But now to the more interesting part - once the xml is converted to a JSON, we need to do our magic on top of it - of applying validations and conversions. This is where the Utils.__parseTypesInJson method comes in

What we're doing here is walking through the JSON object recursively. At each step, we keep track of the path of the xml that we have descended into so that we can check the path and based on the path, apply validations or conversions. At each step, we also need to check the type of JSOn object we're dealing with - starting with undefined, null, string, array or object

If its a string, we further delegate to a __parseString function to convert the string to an object if needed.


@__parseTypesInJson: (obj, path = "") ->
 if typeof obj is "undefined"
  return undefined
 else if obj is null
  return null
 else if typeof obj is "string"
  newObj =  Utils.__parseString(obj, path)
  validator = _.find Utils.CUSTOM_VALIDATORS, (v)->
  v.regex.test path
  return validator.fn(newObj)  if validator?
  return newObj
 else if Object.prototype.toString.call(obj) is '[object Array]'
  destObj = (Utils.__parseTypesInJson(o, path) for o,i in obj)
  destObj = _.reject destObj,  (obj) ->
  obj == null
  return destObj
 else if typeof obj is "object"
  destObj = {}
  destObj[k]  = Utils.__parseTypesInJson(obj[k],  "#{path}.#{k}") for k of obj
  validator = _.find Utils.CUSTOM_VALIDATORS, (v)->
  v.regex.test path
  return validator.fn(obj)  if validator?
  return destObj
 else
  return obj


At each step, once the object is formed, we see if there's a custom validator defined in the array of custom Validators. Each validator is a regex and a callback function - if the regex matches the path, then the callback is passed the json object which it may manipulate before returning


@CUSTOM_VALIDATORS = [ choice =
                        regex: /choice$/
                        fn: (obj)->
                            if obj["#text"]?
                                return obj
                            else
                                log "returning null"
                                return null
                        ]

THe parseString method for completeness - you can really tweak this to your
taste and there's nothing complicated going on in this.
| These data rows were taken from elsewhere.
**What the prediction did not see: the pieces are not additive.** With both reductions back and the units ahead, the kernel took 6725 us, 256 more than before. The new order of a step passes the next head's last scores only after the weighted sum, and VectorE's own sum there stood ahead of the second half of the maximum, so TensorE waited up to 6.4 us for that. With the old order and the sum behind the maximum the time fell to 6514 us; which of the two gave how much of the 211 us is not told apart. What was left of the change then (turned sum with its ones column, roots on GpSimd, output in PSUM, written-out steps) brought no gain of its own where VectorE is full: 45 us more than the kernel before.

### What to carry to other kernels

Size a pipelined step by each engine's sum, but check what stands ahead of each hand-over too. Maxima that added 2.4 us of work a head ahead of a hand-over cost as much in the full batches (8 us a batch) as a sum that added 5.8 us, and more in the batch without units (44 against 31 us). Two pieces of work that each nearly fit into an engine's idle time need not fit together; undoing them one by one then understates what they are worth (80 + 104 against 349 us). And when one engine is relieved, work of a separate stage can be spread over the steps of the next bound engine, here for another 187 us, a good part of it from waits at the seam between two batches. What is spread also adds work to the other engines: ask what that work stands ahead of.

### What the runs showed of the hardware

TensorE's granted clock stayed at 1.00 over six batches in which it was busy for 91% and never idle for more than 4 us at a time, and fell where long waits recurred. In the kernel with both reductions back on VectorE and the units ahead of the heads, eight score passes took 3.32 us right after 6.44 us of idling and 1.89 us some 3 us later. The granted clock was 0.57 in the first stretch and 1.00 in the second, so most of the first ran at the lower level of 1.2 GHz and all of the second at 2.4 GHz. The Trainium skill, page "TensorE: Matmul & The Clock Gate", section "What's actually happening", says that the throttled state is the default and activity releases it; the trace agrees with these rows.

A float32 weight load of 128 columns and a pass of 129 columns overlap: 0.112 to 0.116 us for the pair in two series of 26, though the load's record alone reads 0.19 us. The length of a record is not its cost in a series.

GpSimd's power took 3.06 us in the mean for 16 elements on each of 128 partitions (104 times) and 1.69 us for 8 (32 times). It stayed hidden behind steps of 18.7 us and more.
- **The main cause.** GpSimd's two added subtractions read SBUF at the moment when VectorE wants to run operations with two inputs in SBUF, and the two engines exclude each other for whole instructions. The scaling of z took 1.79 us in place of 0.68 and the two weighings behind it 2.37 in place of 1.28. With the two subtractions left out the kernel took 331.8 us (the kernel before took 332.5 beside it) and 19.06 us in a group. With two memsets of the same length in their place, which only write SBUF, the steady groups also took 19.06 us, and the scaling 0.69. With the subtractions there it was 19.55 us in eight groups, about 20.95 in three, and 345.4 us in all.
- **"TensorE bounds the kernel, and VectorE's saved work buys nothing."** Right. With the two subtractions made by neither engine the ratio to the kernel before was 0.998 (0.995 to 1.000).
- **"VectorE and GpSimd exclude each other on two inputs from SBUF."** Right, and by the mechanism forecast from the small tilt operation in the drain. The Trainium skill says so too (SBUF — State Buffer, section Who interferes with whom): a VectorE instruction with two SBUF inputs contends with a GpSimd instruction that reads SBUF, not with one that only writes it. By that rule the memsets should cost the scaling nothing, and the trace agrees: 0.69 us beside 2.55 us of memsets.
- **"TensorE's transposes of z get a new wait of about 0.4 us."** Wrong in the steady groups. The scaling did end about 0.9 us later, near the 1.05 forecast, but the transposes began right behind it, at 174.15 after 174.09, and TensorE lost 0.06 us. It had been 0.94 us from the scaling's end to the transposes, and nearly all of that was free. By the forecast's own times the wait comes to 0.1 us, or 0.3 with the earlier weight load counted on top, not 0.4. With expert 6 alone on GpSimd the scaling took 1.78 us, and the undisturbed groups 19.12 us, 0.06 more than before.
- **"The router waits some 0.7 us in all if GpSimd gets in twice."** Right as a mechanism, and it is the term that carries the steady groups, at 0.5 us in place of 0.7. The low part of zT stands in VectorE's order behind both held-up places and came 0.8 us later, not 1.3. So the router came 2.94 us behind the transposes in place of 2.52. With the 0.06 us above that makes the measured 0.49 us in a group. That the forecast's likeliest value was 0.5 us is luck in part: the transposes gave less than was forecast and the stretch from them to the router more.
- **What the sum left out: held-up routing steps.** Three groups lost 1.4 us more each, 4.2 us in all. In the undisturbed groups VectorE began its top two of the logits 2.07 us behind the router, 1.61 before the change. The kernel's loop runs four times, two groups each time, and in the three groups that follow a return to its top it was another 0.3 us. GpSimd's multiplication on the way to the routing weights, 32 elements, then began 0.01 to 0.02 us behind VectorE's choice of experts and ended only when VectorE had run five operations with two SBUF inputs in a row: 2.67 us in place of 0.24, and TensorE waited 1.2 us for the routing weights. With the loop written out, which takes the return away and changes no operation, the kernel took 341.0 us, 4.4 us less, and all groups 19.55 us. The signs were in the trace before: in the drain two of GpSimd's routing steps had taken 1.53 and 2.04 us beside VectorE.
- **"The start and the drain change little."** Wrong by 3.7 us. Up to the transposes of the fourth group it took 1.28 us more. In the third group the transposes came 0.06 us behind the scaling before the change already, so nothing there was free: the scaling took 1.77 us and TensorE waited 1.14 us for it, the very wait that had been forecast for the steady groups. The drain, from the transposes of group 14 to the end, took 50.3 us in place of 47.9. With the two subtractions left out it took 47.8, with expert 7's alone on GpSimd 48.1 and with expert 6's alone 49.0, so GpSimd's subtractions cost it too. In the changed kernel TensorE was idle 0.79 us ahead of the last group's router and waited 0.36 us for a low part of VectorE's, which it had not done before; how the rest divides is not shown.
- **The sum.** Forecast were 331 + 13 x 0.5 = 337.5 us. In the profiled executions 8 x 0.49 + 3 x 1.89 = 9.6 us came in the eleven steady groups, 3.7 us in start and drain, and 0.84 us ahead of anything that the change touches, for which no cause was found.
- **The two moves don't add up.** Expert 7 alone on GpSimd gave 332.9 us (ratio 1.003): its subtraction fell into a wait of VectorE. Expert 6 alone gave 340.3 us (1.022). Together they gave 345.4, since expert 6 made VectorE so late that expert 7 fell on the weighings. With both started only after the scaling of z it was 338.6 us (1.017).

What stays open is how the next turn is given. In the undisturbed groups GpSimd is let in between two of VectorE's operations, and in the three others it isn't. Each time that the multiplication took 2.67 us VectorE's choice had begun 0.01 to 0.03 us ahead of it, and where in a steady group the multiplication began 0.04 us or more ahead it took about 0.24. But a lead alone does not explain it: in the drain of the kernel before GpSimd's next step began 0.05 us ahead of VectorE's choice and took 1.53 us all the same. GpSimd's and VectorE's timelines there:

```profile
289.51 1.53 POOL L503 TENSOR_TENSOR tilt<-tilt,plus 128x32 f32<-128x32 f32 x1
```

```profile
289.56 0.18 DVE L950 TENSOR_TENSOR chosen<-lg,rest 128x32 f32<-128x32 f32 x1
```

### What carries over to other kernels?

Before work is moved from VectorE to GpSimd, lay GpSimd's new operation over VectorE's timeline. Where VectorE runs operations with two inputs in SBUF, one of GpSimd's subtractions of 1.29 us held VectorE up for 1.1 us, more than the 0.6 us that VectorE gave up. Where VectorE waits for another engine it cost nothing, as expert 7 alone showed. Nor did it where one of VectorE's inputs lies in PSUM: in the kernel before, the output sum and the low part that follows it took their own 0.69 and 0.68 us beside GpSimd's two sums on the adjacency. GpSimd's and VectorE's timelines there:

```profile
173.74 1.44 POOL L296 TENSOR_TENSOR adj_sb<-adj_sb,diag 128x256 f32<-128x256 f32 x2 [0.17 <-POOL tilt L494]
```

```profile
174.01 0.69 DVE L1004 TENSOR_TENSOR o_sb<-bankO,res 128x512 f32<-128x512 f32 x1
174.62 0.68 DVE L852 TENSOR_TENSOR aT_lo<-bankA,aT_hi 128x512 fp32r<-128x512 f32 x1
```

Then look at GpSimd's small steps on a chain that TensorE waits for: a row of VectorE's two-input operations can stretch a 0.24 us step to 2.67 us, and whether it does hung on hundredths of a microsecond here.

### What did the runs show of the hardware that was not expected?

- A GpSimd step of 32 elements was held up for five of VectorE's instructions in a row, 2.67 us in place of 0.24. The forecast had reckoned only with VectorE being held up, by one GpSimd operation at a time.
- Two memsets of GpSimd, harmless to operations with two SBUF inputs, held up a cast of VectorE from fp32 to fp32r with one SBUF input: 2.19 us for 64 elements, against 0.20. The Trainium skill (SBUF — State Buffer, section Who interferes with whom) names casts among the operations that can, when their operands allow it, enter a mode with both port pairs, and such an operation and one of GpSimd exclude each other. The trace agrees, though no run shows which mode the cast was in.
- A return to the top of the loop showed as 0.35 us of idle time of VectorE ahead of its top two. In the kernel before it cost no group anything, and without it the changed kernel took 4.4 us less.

@__parseString : (str,  path) ->
    if not str?
        return str
    if _.any(Utils.SKIP_STRING_PARSING_REGEXES, (r)->
                                                    r.test path)
        log "Skipping string parsing for:" , path, str
        return  str
    if str
        if /^\d+$/.test str
        return parseInt str
    else if /^\d+,\d+$/.test str
        [first,second] = str.split(",")
        return  {"x": parseInt(first), "y": parseInt(second)}
    else if str == ','
        return null
    else if /^true$/i.test str
        return true
    else if /^false$/i.test str
        return false
    else if   /^[^,]+,\d+,(0x[0-9a-f]{0,6})?,((True|False),(True|False))?$/i.test str
        log "Matched font: ", str
        return  Utils.parseFontSpec(str)
    else
        return str

Microsoft Releases Git TFS integration tool

Microsoft released a cross platform Git TFS integration tool Git TF!! It's definitely a good step and acknowledgement about the mindshare that Git has.
I took it for a spin - the integration is supposed to be cross platform - so that it should work on cygwin also. However, the first time I tried, it did not and had to tweak the script a little.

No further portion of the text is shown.